If a line in the data holds "would", copy that line out in full.

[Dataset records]

----

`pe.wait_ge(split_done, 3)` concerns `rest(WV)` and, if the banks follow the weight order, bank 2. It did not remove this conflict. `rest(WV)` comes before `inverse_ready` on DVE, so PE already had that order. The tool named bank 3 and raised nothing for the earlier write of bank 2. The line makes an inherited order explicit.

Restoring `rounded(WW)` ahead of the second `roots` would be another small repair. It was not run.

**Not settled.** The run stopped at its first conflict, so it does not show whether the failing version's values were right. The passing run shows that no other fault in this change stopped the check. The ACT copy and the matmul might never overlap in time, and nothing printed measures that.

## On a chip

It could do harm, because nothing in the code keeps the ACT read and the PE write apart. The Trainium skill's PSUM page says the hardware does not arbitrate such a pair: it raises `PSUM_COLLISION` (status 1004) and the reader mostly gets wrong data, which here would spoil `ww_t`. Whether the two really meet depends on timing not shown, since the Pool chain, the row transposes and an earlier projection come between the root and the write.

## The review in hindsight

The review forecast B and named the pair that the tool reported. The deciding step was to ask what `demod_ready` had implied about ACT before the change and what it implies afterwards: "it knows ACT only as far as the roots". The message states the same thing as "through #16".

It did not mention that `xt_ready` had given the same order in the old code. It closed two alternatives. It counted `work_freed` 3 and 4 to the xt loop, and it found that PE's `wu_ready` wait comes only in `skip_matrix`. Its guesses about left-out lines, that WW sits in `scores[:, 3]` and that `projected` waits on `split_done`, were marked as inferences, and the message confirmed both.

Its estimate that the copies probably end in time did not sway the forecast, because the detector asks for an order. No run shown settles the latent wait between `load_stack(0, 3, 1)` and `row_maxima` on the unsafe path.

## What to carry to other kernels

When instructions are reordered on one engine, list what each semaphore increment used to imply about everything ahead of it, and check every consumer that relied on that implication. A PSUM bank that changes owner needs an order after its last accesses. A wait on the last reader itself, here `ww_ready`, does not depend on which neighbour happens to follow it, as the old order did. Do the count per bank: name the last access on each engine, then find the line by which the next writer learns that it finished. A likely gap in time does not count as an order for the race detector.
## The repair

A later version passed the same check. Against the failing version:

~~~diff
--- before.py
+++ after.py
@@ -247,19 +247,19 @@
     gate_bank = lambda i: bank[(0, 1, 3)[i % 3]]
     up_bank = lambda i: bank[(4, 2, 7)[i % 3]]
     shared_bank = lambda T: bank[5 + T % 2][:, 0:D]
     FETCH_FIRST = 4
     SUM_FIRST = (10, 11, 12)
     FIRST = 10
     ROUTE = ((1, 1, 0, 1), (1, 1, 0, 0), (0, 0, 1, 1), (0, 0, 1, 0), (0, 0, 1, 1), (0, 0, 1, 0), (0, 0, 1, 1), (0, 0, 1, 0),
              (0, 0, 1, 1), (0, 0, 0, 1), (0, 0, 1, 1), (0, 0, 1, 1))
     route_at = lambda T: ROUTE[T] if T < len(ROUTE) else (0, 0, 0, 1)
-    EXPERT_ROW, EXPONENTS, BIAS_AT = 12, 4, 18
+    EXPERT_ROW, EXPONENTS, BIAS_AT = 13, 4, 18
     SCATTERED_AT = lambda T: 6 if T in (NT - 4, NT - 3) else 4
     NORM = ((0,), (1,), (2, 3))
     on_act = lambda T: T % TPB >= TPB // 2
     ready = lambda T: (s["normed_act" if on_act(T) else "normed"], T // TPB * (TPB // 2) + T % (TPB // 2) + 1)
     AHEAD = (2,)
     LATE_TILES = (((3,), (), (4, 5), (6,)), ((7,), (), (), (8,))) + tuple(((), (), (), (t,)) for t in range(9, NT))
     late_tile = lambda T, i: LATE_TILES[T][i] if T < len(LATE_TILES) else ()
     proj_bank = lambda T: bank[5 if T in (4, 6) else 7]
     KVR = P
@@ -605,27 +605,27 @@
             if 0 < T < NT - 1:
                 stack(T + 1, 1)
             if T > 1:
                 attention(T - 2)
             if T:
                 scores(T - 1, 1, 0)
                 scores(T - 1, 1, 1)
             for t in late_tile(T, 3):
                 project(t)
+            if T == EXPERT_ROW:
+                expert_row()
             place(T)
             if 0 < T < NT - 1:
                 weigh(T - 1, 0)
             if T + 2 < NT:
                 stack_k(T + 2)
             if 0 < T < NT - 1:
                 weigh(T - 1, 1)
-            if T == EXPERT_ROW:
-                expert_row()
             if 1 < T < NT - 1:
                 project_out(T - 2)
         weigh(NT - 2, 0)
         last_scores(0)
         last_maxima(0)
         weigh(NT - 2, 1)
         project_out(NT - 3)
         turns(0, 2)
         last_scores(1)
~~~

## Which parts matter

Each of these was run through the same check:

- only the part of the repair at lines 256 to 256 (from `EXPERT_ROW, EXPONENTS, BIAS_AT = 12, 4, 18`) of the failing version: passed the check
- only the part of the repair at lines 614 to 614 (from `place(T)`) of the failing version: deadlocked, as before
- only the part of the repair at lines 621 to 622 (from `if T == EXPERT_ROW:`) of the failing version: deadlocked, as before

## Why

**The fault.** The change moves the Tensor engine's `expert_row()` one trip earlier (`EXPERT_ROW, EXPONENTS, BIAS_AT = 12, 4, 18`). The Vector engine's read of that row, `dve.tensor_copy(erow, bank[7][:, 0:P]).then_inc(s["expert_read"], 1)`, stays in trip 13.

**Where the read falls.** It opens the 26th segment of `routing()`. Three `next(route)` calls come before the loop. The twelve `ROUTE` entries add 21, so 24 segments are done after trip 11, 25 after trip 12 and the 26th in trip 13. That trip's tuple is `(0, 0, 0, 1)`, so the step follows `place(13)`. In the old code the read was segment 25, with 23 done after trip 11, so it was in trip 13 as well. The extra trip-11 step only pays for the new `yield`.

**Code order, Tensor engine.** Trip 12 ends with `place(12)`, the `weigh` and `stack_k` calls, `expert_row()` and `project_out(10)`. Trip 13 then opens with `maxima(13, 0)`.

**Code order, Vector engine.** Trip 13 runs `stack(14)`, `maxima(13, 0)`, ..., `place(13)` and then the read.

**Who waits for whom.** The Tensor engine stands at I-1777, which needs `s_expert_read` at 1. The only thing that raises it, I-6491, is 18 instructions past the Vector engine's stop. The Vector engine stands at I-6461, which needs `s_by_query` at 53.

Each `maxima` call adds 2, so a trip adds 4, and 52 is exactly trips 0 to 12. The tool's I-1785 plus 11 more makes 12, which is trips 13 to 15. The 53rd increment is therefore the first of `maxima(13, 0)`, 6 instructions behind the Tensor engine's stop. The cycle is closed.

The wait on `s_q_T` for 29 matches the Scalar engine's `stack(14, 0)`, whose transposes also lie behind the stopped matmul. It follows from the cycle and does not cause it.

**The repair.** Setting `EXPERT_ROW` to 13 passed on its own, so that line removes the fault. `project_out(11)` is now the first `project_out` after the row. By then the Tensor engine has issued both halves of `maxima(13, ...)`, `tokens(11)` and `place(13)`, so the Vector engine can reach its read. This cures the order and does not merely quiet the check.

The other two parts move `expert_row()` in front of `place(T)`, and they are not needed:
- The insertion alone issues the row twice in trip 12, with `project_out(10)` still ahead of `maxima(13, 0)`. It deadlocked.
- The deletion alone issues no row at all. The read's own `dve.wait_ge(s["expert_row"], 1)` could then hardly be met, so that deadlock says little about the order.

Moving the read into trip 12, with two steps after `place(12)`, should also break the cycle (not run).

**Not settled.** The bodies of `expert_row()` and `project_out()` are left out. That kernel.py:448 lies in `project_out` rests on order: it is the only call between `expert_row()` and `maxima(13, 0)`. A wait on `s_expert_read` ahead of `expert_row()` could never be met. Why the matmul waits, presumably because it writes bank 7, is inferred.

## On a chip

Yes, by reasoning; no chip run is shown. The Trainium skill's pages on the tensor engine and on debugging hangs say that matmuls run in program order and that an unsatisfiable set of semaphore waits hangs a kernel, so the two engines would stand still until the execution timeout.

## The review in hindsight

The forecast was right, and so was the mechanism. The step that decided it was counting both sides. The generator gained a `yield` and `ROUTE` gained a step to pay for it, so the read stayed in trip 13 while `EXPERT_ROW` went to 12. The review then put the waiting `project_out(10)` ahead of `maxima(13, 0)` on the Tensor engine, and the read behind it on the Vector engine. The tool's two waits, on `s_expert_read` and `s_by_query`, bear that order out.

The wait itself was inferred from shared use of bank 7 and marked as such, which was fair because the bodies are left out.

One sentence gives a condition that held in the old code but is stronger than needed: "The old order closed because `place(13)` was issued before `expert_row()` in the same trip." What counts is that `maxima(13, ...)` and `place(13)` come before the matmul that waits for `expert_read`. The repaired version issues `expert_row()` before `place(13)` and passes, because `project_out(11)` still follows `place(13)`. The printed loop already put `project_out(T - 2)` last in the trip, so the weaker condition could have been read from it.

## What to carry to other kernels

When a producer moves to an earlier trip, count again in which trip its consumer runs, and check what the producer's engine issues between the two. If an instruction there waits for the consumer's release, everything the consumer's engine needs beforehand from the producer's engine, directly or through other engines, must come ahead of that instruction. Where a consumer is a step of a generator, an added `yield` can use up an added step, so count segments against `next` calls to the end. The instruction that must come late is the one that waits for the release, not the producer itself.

----

» Written answer:
Restoring `rounded(WW)` ahead of the second `roots` would be another small repair. It was not run.
It could do harm, because nothing in the code keeps the ACT read and the PE write apart. The Trainium skill's PSUM page says the hardware does not arbitrate such a pair: it raises `PSUM_COLLISION` (status 1004) and the reader mostly gets wrong data, which here would spoil `ww_t`. Whether the two really meet depends on timing not shown, since the Pool chain, the row transposes and an earlier projection come between the root and the write.
Yes, by reasoning; no chip run is shown. The Trainium skill's pages on the tensor engine and on debugging hangs say that matmuls run in program order and that an unsatisfiable set of semaphore waits hangs a kernel, so the two engines would stand still until the execution timeout.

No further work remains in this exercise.